(Material supplied begins)
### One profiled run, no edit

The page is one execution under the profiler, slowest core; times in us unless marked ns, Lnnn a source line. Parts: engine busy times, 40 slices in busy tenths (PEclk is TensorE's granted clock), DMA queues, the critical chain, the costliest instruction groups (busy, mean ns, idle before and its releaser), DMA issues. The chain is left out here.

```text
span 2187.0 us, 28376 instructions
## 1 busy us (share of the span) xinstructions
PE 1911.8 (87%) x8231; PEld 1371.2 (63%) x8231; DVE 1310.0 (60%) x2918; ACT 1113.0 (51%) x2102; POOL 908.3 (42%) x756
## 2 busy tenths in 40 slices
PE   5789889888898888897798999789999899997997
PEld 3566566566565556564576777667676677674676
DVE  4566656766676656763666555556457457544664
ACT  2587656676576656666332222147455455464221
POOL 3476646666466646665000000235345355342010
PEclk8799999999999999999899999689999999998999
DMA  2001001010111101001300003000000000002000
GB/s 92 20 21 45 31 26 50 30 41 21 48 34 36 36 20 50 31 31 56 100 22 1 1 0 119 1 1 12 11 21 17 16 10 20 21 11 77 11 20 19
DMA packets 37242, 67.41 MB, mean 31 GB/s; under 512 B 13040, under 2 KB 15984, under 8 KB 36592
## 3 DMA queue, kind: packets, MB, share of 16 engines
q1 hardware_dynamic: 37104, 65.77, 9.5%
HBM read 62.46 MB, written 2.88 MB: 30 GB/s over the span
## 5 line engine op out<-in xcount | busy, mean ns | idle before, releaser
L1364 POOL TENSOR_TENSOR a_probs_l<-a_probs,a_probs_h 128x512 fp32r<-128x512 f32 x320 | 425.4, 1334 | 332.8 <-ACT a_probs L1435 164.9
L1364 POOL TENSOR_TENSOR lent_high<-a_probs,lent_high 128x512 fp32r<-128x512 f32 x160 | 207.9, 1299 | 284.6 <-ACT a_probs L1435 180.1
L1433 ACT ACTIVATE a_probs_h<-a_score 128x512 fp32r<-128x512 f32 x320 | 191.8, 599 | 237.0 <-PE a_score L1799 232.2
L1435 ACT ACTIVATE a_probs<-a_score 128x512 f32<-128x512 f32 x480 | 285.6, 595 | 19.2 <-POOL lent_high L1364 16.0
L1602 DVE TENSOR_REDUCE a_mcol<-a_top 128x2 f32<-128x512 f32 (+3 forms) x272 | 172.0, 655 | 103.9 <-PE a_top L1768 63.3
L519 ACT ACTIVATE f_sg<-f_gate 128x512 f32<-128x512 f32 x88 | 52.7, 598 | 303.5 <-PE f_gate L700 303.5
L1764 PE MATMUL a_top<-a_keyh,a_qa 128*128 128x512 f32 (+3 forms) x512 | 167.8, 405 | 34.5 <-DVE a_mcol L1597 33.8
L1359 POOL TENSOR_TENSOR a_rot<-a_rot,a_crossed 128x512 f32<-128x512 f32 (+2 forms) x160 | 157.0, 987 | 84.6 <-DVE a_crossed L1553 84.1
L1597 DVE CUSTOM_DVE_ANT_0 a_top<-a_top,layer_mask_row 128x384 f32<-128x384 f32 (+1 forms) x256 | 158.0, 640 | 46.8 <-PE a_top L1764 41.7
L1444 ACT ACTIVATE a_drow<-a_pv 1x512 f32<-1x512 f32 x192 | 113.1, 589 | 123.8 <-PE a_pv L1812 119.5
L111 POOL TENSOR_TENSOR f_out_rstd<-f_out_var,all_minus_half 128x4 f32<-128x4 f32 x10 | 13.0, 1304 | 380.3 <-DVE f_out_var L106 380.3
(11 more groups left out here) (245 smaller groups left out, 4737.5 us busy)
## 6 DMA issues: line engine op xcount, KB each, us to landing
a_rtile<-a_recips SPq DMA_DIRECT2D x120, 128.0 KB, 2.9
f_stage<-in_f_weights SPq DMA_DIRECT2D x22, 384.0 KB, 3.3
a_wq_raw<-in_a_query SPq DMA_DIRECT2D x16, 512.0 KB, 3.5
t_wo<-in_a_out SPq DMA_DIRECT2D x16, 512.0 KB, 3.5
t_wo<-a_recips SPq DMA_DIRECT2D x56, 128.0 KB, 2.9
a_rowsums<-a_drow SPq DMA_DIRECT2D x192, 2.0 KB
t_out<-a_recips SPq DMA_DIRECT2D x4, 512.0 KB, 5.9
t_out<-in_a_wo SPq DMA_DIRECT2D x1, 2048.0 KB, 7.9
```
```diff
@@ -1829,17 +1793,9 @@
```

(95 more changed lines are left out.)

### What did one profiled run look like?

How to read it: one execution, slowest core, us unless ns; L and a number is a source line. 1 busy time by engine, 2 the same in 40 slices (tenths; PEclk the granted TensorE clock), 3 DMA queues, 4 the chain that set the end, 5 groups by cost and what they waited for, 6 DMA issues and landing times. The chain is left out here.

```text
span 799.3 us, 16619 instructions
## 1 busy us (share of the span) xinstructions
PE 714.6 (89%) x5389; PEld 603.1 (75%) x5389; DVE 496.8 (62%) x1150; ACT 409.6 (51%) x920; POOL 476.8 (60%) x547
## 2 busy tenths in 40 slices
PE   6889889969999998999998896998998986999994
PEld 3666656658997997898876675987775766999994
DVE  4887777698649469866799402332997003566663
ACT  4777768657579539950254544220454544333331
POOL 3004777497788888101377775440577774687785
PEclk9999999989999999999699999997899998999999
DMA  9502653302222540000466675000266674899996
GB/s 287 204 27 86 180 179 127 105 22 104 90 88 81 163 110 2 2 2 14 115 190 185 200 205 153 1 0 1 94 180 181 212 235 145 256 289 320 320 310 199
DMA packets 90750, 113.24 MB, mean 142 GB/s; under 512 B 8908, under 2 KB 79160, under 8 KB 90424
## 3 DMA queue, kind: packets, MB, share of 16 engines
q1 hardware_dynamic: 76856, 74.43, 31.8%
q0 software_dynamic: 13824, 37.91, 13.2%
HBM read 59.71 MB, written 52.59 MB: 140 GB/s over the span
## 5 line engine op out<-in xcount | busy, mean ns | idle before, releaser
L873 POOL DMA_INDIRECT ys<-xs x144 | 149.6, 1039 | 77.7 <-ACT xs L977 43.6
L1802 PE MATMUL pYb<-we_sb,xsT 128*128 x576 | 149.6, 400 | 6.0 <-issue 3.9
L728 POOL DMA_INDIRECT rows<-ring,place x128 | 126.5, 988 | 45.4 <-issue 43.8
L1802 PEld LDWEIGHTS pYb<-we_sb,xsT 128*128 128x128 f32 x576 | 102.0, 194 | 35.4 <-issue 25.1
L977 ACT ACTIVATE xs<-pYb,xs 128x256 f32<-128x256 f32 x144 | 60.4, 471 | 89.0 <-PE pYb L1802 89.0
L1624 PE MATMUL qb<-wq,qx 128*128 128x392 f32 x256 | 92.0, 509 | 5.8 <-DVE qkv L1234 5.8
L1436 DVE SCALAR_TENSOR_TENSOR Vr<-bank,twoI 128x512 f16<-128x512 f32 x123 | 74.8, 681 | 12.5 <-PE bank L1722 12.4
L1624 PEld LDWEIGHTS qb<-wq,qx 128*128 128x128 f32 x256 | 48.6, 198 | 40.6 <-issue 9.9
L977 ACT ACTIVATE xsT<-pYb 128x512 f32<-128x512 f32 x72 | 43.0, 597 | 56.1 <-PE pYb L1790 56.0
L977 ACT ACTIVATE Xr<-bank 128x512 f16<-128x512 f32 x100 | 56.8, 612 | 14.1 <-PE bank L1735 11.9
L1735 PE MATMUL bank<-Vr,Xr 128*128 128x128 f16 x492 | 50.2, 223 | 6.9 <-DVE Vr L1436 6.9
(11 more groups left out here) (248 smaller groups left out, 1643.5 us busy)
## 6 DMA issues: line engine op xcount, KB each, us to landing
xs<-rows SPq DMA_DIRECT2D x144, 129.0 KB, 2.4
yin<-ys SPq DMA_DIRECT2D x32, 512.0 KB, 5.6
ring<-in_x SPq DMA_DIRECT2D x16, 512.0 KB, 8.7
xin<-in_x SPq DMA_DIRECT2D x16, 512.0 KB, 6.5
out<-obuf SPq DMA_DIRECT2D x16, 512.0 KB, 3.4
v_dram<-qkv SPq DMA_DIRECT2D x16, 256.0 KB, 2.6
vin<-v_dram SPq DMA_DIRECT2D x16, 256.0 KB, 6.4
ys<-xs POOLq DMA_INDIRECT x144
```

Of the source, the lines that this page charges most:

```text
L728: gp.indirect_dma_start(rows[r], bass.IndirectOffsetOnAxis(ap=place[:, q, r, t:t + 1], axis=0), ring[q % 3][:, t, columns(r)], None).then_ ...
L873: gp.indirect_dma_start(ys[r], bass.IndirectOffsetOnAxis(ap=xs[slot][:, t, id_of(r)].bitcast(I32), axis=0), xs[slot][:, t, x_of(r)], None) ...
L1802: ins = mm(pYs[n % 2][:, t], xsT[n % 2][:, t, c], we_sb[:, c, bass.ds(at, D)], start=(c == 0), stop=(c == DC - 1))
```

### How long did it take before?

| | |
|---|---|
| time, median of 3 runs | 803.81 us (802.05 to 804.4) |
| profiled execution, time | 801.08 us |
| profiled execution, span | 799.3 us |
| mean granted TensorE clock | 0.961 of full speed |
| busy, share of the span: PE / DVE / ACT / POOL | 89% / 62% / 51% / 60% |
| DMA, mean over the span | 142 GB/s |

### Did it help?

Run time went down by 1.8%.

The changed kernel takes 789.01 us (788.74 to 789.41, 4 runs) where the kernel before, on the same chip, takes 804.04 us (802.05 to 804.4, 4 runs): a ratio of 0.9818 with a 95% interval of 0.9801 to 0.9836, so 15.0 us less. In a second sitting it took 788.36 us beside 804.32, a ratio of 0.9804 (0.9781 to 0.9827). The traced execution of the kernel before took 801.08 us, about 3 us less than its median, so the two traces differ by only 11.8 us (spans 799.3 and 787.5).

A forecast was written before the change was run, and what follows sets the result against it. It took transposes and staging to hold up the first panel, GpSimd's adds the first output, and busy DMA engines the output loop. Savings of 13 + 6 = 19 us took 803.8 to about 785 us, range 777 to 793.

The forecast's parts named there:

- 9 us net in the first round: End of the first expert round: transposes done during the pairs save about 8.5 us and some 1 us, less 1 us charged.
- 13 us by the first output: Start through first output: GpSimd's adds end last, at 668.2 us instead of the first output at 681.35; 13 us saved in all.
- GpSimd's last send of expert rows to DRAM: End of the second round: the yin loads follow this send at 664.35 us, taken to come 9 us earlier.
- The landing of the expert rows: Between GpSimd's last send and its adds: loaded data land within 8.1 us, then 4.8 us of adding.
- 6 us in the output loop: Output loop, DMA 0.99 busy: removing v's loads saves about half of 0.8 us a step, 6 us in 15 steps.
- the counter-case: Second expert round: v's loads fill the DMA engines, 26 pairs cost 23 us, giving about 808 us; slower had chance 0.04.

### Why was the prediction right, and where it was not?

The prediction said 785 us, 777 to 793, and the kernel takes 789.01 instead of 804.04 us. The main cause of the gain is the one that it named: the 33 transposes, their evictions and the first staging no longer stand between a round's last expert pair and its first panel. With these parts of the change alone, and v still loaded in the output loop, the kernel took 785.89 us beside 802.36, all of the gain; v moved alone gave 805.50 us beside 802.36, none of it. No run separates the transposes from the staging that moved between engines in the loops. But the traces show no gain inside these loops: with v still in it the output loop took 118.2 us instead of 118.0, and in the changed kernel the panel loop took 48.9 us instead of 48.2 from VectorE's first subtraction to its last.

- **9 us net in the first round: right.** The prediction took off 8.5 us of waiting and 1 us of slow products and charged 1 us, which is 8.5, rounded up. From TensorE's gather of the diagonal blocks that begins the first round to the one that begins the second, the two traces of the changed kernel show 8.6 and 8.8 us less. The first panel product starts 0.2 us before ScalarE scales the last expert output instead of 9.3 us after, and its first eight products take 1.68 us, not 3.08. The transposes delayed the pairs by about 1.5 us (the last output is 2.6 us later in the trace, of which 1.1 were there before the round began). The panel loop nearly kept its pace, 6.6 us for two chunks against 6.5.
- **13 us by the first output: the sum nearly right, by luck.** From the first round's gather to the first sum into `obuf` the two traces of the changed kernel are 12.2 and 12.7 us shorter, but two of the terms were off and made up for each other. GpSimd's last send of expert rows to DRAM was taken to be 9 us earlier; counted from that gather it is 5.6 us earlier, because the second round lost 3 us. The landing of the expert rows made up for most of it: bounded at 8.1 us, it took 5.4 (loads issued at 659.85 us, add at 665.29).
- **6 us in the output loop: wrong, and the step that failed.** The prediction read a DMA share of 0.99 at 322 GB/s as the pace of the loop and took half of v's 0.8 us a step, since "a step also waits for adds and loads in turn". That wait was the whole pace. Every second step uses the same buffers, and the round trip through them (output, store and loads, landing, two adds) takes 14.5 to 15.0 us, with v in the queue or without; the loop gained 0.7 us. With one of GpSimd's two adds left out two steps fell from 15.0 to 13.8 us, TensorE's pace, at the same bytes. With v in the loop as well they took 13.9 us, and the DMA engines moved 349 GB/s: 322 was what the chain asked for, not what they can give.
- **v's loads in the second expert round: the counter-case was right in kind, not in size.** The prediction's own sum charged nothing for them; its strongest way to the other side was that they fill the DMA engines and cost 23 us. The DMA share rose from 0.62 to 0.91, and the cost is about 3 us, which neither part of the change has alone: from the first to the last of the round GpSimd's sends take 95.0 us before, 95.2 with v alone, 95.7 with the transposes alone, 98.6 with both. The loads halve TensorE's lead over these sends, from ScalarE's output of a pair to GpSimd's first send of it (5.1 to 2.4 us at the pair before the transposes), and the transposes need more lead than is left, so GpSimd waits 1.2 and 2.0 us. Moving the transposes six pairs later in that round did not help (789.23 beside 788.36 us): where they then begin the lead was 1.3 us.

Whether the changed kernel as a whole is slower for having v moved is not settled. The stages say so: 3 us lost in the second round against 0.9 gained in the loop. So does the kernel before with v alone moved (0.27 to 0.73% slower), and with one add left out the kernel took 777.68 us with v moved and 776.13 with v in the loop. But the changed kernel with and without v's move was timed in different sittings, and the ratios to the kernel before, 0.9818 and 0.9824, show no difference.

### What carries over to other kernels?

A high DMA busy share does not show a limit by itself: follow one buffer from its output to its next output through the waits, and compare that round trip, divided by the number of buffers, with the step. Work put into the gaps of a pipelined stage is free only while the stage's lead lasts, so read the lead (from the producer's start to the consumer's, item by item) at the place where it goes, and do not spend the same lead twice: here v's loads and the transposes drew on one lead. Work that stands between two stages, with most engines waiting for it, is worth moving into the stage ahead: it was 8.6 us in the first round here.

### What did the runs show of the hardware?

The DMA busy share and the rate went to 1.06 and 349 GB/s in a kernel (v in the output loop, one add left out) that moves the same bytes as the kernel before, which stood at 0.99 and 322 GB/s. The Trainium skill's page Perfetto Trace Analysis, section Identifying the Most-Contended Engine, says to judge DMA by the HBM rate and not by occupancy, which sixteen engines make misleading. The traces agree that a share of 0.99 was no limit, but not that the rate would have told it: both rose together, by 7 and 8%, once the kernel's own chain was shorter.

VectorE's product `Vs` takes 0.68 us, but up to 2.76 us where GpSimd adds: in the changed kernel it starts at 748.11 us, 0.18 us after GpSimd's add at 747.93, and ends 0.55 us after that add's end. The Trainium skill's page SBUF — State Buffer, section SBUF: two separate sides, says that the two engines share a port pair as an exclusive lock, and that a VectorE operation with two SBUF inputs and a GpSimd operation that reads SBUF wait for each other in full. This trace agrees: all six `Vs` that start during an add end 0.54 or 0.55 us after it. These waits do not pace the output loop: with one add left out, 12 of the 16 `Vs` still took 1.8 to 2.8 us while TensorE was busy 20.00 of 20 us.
(Material supplied ends)
_What you have to do_
Only a number is asked for here: the count of lines in the records that hold "axis".

_Answer section_
2